After his successful career as an ink painter, he laid aside his brush, ink and rice paper and embarked on the grand series of architectural models that has occupied him ever since. It took him more than a year to complete his first four works, meticulously rendered in plexiglass, entitled Flower, Bird, Insect and Fish, which are intricately detailed models of important cultural and historic sites in Beijing.

Into these "sculptures," he actually put the living flowers, birds, insects and fish of the title, thus conflating the brashly modern buildings with the four traditional loves of the classical Chinese scholar, namely the keeping of crickets and the nurturing of birds, fish and potted plants – all now increasingly out of place in the modern city.

This exhibition, his first in America, contains another of his most notorious works – a model of the "Marble Boat" anchored in Kunming Lake at the Summer Palace. The satire inherent in this sculpture relates to the destruction of the original Summer Palace by the Europeans in 1862, which resulted in the emergence of a ferocious Chinese patriotism in response to this perceived humiliation.

Much of this exhibition is devoted to the presentation of the beautiful charcoal drawings and paintings that are related to his sculptures and installations. These are not working drawings for the final product, but rather are designed to provide a means of subsequent reflection on them. They embody a commentary, always equally ironic, on his sculptural installations.

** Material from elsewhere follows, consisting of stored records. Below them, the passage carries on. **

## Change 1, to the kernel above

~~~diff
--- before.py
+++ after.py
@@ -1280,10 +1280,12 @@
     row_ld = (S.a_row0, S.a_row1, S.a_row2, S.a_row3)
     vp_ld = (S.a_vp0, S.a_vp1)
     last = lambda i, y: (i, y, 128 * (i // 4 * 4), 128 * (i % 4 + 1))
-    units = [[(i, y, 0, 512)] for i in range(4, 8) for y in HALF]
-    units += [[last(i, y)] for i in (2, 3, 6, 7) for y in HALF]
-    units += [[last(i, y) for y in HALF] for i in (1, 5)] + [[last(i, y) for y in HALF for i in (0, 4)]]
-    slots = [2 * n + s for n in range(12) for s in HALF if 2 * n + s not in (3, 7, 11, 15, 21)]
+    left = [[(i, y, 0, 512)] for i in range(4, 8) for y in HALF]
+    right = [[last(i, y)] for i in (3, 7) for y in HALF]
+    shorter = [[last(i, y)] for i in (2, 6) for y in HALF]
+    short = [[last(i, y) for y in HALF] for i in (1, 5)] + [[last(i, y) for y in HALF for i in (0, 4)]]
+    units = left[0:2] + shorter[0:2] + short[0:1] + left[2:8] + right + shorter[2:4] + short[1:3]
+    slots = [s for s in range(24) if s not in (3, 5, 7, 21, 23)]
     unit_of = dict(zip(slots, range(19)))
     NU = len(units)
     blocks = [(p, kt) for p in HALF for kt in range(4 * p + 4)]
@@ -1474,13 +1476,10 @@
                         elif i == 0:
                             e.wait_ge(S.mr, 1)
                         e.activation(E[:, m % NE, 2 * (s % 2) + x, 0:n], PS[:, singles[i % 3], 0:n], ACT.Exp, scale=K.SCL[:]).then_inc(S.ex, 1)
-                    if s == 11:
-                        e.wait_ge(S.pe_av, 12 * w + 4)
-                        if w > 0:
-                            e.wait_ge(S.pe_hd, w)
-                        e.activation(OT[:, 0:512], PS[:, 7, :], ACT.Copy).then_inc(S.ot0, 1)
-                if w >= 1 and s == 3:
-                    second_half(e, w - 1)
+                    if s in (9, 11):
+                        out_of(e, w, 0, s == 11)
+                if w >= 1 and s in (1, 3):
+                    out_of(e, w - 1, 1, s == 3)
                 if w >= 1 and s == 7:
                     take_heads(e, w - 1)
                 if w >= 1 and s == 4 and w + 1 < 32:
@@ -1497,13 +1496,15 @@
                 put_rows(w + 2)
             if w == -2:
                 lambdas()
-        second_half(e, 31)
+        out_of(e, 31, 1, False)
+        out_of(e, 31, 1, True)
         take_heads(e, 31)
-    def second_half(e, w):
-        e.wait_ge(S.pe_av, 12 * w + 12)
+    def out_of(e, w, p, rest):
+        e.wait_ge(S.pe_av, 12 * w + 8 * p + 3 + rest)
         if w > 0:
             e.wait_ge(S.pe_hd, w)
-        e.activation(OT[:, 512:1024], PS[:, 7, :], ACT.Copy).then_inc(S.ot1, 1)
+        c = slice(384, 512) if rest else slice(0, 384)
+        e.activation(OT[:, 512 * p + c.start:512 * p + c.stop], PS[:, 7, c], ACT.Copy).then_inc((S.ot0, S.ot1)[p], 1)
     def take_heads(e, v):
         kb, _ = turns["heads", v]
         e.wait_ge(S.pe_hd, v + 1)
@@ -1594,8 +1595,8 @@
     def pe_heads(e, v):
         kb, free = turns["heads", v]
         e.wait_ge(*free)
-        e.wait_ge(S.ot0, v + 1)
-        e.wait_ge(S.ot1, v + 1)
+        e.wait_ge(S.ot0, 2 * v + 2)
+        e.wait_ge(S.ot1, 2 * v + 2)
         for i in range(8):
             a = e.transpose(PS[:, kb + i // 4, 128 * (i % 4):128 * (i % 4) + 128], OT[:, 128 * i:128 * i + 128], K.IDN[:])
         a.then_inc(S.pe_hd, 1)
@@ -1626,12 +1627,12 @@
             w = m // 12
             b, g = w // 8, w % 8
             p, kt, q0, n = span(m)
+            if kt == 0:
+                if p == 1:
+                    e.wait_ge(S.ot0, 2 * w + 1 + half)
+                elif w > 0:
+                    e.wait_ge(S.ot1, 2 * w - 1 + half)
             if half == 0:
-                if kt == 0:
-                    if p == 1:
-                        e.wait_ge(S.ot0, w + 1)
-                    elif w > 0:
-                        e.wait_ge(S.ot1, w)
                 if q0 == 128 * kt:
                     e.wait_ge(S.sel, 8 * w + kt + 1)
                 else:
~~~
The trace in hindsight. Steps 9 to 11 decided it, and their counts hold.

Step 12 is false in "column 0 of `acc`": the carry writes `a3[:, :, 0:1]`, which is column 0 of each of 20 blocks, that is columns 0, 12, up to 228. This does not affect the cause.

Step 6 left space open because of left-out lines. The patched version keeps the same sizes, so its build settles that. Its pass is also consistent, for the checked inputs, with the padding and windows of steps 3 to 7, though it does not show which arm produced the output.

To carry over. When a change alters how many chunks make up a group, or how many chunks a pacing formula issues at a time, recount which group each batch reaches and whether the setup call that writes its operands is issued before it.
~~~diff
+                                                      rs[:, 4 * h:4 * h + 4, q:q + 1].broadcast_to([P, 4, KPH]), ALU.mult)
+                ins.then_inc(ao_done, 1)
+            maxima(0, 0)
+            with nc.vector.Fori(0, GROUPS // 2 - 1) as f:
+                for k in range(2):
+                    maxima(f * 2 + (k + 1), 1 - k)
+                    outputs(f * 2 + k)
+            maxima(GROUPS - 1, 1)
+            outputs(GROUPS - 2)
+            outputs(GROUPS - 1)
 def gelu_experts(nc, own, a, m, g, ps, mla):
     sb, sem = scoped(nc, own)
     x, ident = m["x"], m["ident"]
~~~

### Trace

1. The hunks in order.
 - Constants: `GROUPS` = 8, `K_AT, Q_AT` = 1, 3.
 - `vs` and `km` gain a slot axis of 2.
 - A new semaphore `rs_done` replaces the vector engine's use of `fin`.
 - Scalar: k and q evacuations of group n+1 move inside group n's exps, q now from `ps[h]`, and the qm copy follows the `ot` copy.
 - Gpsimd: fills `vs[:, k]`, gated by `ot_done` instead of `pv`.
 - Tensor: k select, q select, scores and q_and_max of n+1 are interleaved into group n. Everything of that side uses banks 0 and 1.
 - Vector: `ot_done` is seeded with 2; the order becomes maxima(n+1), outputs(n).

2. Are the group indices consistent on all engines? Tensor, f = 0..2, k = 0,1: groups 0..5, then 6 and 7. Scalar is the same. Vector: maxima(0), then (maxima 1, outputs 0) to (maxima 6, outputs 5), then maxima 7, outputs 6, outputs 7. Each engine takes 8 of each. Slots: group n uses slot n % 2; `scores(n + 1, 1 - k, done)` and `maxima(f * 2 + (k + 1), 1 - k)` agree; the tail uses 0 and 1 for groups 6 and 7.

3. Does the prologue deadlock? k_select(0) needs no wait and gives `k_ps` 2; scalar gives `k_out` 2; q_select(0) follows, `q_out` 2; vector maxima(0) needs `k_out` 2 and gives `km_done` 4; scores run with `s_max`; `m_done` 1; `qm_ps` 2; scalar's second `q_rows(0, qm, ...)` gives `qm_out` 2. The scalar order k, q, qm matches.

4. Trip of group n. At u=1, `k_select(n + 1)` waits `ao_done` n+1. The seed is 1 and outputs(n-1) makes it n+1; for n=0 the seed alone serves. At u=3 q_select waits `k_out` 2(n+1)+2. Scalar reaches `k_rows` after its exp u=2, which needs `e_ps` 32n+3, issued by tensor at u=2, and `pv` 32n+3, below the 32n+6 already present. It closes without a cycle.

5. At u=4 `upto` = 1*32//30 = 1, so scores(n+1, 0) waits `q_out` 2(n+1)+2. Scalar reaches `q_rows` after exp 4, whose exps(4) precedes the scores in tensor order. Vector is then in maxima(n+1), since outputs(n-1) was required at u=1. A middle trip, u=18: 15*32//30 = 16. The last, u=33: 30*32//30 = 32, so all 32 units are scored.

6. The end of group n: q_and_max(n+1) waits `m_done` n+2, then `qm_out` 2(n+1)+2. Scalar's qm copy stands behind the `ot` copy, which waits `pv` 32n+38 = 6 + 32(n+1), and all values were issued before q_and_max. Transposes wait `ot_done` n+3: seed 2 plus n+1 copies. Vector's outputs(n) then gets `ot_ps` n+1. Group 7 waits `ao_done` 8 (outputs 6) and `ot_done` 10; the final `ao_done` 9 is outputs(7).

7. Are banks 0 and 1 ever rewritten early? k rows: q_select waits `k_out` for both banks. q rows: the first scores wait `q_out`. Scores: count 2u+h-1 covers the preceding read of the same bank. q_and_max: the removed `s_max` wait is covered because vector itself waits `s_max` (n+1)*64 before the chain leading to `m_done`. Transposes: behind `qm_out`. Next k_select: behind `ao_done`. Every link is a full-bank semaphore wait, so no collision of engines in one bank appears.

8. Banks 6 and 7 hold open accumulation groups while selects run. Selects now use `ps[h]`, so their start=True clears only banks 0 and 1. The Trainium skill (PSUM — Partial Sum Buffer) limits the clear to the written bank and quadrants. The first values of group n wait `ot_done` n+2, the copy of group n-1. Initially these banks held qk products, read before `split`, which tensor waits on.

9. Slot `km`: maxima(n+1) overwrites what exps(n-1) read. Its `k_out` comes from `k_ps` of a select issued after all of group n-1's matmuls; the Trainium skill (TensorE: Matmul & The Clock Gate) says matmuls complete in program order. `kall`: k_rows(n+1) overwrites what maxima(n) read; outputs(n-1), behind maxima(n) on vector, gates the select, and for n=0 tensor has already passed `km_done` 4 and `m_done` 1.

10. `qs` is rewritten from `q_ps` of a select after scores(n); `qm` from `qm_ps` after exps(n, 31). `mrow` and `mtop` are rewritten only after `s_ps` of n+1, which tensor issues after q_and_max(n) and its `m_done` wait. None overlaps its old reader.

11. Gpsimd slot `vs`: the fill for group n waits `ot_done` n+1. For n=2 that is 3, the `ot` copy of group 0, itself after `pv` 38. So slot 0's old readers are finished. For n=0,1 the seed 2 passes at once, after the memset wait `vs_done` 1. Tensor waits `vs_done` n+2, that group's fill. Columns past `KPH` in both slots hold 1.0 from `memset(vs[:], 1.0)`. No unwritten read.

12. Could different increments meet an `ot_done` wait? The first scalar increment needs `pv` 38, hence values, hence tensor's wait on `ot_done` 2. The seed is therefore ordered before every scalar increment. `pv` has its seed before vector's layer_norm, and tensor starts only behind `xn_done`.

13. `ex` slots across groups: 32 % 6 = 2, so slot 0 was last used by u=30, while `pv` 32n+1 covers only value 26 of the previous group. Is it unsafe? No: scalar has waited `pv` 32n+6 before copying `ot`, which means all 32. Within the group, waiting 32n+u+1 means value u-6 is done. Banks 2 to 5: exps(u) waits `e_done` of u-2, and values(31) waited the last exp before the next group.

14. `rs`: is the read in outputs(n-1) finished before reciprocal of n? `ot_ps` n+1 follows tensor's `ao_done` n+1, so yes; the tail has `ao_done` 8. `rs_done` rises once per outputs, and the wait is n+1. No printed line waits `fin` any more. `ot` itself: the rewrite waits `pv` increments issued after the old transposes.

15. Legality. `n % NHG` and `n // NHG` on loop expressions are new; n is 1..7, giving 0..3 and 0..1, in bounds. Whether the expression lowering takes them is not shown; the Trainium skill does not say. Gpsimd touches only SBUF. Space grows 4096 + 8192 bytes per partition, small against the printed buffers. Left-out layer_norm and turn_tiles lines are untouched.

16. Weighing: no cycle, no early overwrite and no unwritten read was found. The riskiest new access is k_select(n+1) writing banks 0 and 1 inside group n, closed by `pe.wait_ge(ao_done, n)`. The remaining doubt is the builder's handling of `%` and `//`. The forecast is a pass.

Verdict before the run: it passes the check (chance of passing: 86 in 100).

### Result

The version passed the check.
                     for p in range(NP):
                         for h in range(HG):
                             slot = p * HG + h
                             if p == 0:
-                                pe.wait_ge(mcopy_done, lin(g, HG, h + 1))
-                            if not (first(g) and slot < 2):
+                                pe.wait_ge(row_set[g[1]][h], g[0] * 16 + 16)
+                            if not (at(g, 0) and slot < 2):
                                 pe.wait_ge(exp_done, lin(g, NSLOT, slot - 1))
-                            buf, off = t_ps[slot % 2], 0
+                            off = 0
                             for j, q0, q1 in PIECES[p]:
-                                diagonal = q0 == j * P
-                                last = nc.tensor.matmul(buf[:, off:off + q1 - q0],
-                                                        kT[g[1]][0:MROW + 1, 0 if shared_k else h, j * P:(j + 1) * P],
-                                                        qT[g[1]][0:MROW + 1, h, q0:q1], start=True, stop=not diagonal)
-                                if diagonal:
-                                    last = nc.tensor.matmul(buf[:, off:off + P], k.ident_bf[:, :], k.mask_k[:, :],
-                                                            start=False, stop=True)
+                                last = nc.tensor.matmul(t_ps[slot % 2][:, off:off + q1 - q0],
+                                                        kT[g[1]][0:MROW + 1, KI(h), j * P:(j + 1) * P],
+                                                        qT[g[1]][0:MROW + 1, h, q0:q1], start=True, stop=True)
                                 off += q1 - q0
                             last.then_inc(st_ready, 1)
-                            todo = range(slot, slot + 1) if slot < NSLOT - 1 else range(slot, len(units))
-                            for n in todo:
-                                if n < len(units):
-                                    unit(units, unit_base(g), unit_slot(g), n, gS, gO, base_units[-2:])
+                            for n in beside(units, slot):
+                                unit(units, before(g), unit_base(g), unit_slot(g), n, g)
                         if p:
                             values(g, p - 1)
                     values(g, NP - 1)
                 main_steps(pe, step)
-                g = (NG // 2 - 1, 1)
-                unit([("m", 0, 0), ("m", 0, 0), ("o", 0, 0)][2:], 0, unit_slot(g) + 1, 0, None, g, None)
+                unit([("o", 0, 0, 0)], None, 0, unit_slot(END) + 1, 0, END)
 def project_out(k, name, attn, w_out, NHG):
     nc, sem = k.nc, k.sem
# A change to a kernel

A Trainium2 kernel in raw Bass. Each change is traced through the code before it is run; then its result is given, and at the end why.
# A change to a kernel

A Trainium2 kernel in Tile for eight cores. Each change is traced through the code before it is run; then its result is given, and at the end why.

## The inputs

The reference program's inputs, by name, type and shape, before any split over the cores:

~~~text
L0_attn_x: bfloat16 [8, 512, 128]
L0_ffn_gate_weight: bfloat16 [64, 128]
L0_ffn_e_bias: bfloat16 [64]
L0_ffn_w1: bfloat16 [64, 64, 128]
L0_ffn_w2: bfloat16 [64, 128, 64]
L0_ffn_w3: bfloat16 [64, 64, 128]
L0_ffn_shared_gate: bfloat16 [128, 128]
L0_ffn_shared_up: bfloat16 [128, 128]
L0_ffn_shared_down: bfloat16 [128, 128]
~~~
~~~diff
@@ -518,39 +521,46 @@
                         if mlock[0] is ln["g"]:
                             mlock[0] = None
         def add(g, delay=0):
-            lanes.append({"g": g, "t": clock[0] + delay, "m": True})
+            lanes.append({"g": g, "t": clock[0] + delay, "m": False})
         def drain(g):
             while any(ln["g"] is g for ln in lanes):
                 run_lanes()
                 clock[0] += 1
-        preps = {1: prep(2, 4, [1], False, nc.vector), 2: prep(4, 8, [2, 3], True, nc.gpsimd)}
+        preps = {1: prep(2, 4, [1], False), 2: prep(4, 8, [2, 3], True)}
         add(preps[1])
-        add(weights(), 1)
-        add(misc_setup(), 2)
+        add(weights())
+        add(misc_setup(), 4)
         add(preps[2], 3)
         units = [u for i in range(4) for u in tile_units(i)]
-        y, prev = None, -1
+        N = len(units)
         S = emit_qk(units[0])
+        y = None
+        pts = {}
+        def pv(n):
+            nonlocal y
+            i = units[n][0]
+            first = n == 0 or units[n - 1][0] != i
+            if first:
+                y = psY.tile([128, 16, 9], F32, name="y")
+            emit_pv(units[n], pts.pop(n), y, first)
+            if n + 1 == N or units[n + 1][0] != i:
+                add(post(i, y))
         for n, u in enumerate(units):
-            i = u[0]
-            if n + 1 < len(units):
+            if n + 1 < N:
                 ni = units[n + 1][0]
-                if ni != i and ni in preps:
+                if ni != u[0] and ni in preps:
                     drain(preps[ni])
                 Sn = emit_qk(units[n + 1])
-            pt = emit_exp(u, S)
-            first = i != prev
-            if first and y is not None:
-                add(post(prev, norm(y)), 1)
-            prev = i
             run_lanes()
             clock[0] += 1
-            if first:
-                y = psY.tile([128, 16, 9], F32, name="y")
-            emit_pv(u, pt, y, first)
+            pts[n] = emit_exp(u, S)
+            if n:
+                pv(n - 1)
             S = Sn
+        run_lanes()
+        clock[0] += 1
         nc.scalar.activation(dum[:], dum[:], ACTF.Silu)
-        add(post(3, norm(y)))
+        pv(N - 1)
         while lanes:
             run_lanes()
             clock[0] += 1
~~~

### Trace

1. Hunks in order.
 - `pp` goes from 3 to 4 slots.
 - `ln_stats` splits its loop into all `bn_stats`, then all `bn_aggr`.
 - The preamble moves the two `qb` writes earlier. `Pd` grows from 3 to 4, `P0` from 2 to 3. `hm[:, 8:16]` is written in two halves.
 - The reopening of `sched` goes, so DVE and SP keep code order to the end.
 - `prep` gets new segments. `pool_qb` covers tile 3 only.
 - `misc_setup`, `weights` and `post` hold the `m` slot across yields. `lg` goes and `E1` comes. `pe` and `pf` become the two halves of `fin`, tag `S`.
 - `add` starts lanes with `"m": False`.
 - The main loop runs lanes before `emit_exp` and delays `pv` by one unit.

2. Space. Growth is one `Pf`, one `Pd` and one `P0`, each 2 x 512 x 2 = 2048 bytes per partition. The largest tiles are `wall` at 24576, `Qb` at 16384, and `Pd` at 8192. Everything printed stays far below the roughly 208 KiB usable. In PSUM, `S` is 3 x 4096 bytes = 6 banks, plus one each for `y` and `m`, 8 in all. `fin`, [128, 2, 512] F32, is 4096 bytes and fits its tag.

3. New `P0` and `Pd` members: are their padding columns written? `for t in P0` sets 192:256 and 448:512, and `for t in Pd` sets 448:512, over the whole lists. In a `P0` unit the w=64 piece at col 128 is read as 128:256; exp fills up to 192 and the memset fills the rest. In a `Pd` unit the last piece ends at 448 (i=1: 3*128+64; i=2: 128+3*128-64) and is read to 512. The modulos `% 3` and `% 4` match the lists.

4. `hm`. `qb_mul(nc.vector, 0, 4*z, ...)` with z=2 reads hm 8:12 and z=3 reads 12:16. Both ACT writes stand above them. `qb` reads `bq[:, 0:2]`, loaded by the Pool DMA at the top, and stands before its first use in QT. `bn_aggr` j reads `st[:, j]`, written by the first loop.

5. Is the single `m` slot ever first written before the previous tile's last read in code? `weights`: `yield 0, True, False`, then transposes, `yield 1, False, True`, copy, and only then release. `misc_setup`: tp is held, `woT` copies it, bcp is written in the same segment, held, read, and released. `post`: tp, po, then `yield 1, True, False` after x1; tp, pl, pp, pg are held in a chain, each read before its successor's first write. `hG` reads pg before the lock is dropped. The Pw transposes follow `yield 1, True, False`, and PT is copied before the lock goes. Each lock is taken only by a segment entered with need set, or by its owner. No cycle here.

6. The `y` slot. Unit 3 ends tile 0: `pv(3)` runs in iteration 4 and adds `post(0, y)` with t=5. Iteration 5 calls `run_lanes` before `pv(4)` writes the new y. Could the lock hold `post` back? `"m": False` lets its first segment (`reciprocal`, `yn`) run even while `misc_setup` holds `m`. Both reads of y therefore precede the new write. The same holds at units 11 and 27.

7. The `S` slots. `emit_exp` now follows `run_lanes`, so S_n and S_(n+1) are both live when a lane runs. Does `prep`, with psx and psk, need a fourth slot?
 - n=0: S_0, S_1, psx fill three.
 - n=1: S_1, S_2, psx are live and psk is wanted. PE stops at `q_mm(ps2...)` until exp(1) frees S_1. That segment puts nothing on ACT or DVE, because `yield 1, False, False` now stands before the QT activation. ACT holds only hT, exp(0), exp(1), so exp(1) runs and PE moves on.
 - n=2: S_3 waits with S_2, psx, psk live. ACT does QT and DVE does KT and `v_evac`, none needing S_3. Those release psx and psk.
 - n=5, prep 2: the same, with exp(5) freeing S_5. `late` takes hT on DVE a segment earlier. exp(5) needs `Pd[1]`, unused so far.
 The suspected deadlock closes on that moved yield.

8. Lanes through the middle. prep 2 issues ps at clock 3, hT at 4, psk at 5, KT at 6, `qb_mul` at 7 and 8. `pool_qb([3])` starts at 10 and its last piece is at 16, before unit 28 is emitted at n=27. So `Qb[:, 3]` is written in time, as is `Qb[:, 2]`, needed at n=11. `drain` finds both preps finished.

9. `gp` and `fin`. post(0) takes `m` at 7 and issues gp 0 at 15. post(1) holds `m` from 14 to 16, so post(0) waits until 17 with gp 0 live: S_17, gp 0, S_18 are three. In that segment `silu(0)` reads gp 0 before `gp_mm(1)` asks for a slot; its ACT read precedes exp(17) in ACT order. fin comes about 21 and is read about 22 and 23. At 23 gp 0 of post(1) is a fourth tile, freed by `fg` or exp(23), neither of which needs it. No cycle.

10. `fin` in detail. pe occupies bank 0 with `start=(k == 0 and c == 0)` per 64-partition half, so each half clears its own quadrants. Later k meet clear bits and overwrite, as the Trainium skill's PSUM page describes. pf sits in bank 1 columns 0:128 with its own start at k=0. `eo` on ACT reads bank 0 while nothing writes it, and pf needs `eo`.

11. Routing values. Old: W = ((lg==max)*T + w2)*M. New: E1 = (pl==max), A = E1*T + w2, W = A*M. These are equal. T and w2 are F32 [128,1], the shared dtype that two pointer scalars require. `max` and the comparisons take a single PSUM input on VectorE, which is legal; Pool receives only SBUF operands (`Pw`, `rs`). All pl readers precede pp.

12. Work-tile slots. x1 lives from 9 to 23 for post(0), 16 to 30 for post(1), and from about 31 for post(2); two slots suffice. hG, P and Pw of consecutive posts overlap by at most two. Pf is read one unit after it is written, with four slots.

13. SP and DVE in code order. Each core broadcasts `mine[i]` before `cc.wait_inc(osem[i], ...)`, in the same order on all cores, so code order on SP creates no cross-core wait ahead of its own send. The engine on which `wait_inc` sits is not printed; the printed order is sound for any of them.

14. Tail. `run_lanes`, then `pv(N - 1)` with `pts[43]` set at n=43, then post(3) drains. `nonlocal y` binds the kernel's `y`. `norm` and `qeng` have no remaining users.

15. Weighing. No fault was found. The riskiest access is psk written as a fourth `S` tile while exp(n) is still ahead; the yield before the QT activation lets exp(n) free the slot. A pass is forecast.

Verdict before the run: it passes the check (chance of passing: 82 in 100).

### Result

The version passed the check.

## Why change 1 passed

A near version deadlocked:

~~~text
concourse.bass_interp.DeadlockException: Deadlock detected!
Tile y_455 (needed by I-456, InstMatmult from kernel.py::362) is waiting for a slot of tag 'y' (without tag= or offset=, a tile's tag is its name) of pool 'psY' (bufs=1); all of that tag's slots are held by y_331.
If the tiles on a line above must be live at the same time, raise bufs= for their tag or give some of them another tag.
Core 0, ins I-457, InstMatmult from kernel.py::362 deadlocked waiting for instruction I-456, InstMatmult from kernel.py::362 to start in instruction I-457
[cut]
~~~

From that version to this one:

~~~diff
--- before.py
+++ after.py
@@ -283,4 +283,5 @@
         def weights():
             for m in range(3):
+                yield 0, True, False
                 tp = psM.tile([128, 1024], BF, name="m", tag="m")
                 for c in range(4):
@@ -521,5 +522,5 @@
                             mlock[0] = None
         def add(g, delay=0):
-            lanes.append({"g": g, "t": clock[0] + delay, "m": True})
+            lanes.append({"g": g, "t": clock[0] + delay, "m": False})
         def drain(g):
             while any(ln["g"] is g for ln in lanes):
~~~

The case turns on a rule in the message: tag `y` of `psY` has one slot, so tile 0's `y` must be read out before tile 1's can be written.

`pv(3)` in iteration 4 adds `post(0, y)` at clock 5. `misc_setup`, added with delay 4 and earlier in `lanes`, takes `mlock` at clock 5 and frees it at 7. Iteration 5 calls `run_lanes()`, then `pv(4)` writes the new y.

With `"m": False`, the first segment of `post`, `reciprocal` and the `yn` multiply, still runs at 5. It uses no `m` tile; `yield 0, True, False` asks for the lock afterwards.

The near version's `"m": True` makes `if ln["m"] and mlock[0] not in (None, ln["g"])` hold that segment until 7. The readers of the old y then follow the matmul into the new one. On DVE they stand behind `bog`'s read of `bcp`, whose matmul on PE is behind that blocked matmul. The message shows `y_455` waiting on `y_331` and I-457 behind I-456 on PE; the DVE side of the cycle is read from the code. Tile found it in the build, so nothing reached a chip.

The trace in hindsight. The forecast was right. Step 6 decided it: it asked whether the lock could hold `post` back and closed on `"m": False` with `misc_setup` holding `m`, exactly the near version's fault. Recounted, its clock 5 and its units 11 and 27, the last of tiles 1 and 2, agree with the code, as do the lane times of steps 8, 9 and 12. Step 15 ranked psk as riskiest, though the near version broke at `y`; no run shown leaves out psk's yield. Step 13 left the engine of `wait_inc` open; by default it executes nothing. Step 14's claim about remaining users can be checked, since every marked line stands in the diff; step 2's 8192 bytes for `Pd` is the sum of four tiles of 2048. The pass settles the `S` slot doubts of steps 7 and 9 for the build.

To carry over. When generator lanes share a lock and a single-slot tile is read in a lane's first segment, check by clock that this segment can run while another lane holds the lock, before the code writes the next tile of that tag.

Lu Hao, in short, is one of a brilliant new generation of artists which represents a new direction of thinking in China today. Its focus is an engagement with the social evolution of society in contemporary China. He aims to provoke us, and more importantly China's new leaders, to take care not to allow the legacy of China's great civilized past to be extinguished by the careless drive for a suspect and spurious global prestige.